Нравится всем - выживают единицы | страница 26
* III часть *
64.
Больше всего мне нравилось перечисление слоев. Оно было наиболее логичным из того, что я знаю. Аллювий. Пожалуй, одно слово способно как бы перемкнуть все наши каналы и выпустить на свободу эту извечную нервозность, чтобы она носилась сама по себе, вне ею передаваемого беспокойства. Я знал непродолжительное время не только как это называется, но и что это значит. В конечном счете я сдался и на подобные вопросы стал отвечать невразумительно с ходовыми изобретениями. Что такое был мой ответ? Близкое к представлению этого у ребенка. С той лишь разницей, что ребенок еще не научился заявлять об этом вслух и всякие там извинения не принимать ни в коем случае. Я повернулся лицом к друзьям и ткнул пальцем туда, где это должно было находиться. Все затихли.
- Слой слива, - проговорил я. - Слива, - повторил. - Стало быть, сливают, понимаете? Повисло тягостное молчание, все невразумительно на меня пялились.
65.
Мы стояли с Лацманом над бездыханным телом Лукина и думали: будить или не будить? Лацман обошел его ложе вокруг и заметил:
- Интересное положение. Я неуверенно усмехнулся.
- Обрати внимание на эту деталь, - воскликнул он, указывая куда-то на живот спящего. - Такое впечатление, что у него пупок развязался. Очень рыхлая передница.
- Как? - не понял я.
- Ну это такое выражение. Я взглянул на часы - было без четверти одиннадцать. То есть убедился, что мы здесь еще не так долго. Лацман продолжал свое исследование. Он забрался коленями на кровать и уже разглядывал синюшное отечное лицо Лукина.
- Кажется, следов от побоев не видно, - произнес он, переведя дыхание. - Но налицо явные признаки прежней юношеской угревой сыпи. Эти разводы, отпечатки ногтей. Я из приличия даже отвернулся. Лацман несколько раз подул ему в физиономию и удовлетворенно слез с кровати. Он испытующе посмотрел на меня, и я, повернувшись, пошел к двери.
66.
Зрение, оказывается, обманчивая штука.
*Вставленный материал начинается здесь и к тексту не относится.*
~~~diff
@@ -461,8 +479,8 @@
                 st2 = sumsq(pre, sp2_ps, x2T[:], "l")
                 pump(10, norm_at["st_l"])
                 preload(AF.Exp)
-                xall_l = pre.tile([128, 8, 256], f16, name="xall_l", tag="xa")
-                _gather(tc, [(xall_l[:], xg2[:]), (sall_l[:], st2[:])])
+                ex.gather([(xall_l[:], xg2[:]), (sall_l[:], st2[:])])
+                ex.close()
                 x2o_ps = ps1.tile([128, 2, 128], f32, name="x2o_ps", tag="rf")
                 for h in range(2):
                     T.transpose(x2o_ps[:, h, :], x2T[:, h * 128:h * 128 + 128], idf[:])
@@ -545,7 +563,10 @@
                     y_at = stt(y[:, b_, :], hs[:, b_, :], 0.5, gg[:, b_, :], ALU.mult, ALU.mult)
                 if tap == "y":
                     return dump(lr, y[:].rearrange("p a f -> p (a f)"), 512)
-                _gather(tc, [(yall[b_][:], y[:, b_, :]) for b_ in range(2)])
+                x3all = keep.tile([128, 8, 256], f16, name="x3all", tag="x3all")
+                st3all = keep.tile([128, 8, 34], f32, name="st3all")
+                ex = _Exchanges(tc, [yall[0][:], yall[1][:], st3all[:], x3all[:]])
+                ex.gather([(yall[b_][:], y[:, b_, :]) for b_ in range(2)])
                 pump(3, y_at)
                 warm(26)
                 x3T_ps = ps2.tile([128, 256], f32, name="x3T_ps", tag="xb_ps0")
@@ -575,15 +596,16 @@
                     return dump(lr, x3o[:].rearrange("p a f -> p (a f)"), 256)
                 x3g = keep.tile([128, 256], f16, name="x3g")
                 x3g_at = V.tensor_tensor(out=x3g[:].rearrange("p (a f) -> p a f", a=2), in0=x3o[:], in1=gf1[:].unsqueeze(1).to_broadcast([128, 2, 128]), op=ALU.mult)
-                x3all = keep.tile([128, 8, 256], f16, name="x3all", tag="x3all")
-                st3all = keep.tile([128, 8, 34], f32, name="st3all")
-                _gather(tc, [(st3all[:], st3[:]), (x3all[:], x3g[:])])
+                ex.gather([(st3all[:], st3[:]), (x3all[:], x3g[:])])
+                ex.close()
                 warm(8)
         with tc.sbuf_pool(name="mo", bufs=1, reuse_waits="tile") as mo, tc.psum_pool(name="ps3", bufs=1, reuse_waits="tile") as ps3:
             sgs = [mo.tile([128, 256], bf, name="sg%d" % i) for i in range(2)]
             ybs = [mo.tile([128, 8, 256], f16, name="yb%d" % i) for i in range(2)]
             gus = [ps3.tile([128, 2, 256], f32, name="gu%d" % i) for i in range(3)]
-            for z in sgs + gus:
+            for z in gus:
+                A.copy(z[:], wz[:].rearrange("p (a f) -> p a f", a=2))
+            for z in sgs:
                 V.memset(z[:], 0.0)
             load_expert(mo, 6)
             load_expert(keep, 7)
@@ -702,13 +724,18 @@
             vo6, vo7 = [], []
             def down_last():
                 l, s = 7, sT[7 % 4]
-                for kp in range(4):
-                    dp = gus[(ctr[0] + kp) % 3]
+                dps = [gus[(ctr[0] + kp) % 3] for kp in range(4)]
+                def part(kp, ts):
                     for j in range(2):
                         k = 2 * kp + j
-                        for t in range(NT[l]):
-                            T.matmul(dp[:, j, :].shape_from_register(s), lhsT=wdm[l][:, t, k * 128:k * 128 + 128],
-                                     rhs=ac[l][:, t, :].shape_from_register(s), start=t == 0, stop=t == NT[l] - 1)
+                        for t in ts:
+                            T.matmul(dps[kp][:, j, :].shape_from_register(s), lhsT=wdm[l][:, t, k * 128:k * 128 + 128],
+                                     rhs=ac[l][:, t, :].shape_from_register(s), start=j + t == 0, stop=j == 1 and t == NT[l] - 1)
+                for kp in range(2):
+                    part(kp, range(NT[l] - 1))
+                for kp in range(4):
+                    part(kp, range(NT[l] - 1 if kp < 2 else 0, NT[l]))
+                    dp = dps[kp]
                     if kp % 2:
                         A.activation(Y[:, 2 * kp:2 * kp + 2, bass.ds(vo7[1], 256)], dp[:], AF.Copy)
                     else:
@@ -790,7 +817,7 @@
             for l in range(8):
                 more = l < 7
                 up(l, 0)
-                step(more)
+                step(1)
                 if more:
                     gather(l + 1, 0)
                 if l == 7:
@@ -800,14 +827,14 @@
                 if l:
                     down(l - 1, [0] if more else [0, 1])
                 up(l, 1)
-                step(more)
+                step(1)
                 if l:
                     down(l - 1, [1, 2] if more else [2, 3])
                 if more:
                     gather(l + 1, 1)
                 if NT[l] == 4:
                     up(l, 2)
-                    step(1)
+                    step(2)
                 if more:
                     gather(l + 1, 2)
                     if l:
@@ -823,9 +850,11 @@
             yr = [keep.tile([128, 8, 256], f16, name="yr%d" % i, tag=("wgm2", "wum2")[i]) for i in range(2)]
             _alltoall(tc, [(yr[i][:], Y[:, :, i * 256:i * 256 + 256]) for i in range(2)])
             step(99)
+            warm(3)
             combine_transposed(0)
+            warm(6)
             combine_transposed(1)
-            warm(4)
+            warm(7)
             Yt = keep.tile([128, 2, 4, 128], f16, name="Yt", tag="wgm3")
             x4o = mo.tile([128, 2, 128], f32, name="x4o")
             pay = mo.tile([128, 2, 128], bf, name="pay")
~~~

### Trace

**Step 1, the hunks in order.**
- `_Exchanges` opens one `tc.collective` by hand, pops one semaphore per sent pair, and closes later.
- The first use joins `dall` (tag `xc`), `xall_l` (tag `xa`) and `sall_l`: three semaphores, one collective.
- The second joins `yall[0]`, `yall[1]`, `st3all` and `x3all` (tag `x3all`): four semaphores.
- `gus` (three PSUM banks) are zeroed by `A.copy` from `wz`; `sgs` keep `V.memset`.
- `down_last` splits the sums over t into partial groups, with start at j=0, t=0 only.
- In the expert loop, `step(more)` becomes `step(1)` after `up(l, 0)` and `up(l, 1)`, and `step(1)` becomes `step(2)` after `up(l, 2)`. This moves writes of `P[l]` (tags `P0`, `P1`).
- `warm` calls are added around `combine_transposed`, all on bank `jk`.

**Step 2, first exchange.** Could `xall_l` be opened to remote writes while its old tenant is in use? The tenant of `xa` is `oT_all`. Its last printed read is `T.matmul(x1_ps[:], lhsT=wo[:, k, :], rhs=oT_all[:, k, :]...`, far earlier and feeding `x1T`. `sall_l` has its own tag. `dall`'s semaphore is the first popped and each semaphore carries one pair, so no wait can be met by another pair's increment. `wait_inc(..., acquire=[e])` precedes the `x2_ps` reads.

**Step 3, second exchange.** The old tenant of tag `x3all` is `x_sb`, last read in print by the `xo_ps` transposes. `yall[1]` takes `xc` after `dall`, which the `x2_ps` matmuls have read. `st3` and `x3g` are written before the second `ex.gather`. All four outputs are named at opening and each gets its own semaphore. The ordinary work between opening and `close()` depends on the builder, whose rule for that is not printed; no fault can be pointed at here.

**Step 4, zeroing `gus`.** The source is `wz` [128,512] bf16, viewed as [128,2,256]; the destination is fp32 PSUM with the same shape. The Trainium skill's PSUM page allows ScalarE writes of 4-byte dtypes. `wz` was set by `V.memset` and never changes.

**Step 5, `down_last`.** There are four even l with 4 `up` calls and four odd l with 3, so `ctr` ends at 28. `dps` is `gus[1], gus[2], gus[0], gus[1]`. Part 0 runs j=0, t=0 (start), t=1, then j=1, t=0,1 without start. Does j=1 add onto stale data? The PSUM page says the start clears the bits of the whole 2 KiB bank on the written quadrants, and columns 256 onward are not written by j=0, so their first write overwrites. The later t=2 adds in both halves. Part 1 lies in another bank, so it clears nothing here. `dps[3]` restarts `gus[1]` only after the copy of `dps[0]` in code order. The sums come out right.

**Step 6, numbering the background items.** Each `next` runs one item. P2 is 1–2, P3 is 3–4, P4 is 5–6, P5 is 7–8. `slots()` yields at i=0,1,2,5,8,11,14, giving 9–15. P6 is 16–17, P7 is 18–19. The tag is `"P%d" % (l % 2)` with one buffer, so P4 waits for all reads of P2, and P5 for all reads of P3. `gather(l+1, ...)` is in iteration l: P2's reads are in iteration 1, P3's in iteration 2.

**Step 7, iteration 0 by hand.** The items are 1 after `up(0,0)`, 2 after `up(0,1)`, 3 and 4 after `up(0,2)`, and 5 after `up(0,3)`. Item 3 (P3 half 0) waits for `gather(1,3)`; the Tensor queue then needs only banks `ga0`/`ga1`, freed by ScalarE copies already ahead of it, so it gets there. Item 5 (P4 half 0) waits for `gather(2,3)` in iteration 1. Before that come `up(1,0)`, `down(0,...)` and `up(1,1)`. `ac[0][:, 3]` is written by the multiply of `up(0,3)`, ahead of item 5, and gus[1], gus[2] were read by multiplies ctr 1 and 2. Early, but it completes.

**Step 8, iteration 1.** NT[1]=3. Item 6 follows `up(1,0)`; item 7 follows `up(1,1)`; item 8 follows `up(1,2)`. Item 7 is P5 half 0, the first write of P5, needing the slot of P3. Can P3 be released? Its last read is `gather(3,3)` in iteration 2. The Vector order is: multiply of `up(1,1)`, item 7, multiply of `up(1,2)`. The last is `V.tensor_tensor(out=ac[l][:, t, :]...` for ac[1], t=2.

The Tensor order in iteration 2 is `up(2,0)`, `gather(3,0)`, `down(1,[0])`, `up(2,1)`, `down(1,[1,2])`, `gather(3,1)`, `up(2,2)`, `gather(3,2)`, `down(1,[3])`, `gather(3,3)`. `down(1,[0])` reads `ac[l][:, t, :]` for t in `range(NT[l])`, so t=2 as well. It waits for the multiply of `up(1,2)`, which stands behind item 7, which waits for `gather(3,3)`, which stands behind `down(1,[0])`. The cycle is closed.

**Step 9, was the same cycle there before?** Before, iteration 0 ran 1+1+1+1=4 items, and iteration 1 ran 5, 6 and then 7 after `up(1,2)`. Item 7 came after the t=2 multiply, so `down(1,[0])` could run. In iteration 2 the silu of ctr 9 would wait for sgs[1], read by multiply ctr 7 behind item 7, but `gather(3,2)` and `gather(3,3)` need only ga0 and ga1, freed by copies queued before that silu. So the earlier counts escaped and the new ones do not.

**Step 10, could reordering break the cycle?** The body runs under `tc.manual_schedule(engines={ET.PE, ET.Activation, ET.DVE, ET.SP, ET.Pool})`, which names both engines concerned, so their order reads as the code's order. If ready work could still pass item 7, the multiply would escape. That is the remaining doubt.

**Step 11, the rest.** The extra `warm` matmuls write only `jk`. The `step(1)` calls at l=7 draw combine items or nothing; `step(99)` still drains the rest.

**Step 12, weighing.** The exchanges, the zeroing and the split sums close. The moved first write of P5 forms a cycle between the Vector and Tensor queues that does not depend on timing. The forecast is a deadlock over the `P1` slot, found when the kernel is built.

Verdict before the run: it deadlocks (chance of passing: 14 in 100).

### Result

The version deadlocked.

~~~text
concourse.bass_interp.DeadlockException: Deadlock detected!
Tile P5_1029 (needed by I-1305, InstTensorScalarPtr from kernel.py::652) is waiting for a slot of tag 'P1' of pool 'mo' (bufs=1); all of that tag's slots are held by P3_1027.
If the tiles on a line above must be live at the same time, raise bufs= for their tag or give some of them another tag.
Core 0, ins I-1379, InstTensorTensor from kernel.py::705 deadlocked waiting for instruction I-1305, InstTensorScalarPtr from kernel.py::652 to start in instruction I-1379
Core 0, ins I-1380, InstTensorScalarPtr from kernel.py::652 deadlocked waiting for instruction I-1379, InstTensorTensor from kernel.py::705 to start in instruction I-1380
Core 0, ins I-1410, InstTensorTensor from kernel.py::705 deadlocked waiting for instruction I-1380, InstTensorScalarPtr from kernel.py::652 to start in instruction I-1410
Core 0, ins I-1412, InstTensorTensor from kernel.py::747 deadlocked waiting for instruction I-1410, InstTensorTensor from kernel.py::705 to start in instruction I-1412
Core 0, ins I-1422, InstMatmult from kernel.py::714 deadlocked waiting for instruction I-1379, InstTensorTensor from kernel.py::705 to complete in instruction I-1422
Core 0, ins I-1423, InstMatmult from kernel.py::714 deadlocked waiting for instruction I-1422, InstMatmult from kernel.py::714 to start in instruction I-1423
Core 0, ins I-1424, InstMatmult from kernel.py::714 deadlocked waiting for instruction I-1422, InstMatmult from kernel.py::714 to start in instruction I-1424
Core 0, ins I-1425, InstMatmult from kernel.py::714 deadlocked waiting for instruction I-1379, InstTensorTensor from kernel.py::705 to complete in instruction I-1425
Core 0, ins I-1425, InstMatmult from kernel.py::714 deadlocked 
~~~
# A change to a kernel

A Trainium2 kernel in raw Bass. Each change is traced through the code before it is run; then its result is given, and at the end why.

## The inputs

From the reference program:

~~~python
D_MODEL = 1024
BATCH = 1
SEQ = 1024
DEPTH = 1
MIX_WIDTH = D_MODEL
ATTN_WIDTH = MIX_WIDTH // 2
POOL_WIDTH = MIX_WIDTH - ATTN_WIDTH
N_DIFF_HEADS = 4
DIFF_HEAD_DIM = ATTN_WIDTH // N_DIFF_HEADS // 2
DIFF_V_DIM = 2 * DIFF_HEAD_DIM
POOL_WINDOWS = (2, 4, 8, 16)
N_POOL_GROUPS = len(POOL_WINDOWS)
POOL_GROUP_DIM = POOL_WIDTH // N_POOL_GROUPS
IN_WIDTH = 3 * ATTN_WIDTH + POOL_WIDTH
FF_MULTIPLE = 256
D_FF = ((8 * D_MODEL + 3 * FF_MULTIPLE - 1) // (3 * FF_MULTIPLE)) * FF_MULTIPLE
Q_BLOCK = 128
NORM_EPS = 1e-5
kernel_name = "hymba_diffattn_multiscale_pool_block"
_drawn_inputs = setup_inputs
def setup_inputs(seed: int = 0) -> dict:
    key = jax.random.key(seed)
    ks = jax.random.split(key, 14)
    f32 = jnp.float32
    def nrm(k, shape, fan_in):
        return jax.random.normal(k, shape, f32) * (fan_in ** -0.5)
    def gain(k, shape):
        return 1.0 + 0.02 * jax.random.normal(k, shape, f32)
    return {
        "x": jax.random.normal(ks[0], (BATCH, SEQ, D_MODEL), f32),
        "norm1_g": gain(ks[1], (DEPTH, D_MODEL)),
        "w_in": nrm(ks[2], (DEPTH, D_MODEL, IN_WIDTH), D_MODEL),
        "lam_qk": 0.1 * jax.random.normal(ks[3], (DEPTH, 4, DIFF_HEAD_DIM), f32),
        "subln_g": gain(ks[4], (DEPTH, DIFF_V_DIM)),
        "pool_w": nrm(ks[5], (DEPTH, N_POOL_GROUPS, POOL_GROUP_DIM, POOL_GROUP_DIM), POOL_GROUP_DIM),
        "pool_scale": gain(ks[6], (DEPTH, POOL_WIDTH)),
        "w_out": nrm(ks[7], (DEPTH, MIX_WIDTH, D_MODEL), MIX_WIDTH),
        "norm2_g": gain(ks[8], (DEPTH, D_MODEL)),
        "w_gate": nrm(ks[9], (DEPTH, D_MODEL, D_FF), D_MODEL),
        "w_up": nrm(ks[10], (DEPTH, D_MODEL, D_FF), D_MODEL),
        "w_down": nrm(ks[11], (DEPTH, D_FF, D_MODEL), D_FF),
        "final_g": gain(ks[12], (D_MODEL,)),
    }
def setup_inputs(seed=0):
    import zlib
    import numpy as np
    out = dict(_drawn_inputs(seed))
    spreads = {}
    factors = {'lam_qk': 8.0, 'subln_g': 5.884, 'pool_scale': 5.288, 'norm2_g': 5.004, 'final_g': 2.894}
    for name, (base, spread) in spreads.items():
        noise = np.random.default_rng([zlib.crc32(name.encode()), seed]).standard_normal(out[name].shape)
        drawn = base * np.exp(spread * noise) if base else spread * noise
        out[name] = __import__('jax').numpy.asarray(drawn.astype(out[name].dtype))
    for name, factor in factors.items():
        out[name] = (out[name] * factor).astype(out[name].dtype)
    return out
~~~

Я смотрел на стеклянный сосуд и реальные предметы переливались и растягивались. Я оправил синий лабораторный халат и присел на корточки, держа естественную линзу на вытянутых руках. Если двигать банку вверх, то предметы уплывают вниз. Это опыт. А если отвлечься от этого, что я знаю? Какой бы порядок вещей я захотел бы представить? Я подошел к шкафу и достал рефрактор на подставке. Почти сразу в комнате стало светлее в два раза. Я бы сказал, глаза мои прояснились. Я снял очки и стал усиленно тереть веки. Так. Где я? Ах, да - рефрактор. Я вытянул вперед руки и потребовал надеть мне резиновые перчатки. Из подсобки вышел хмурый Марат с челкой до самого носа и быстро, но без суеты, полез в шкаф, где лежали резиновые шланги, пробки и одна пара перчаток моего размера, молча натянул их мне на руки, коротко взглянул на меня, пробурчал что-то и вышел. Я зажег газовую горелку, укоротил пламя и направил на рефрактор. Огонь рассекался и бурлил на его плоскости, как струя воды, бьющая в стену. Сделав все это, я подошел с банкой к раковине и вылил воду. О, чудо! Вода так уплотнилась, что стала вязкой, как расплавленный казеин, и мне пришлось долго трясти банку, чтоб из нее высыпались все сгустки. Банка уже не была той что прежде. Стенки покрылись сотней мелких кристалликов, которые в удвоенном свете сияли, как бриллианты. Я поправил брюки, потому что я как-то сразу высох, и повернул тигельными щипцами рефрактор к себе лицом. Не было уже ни рефрактора, ни меня, ни изумрудной банки - остался лишь сквозной проем окна и сизая пелена вместо воздуха.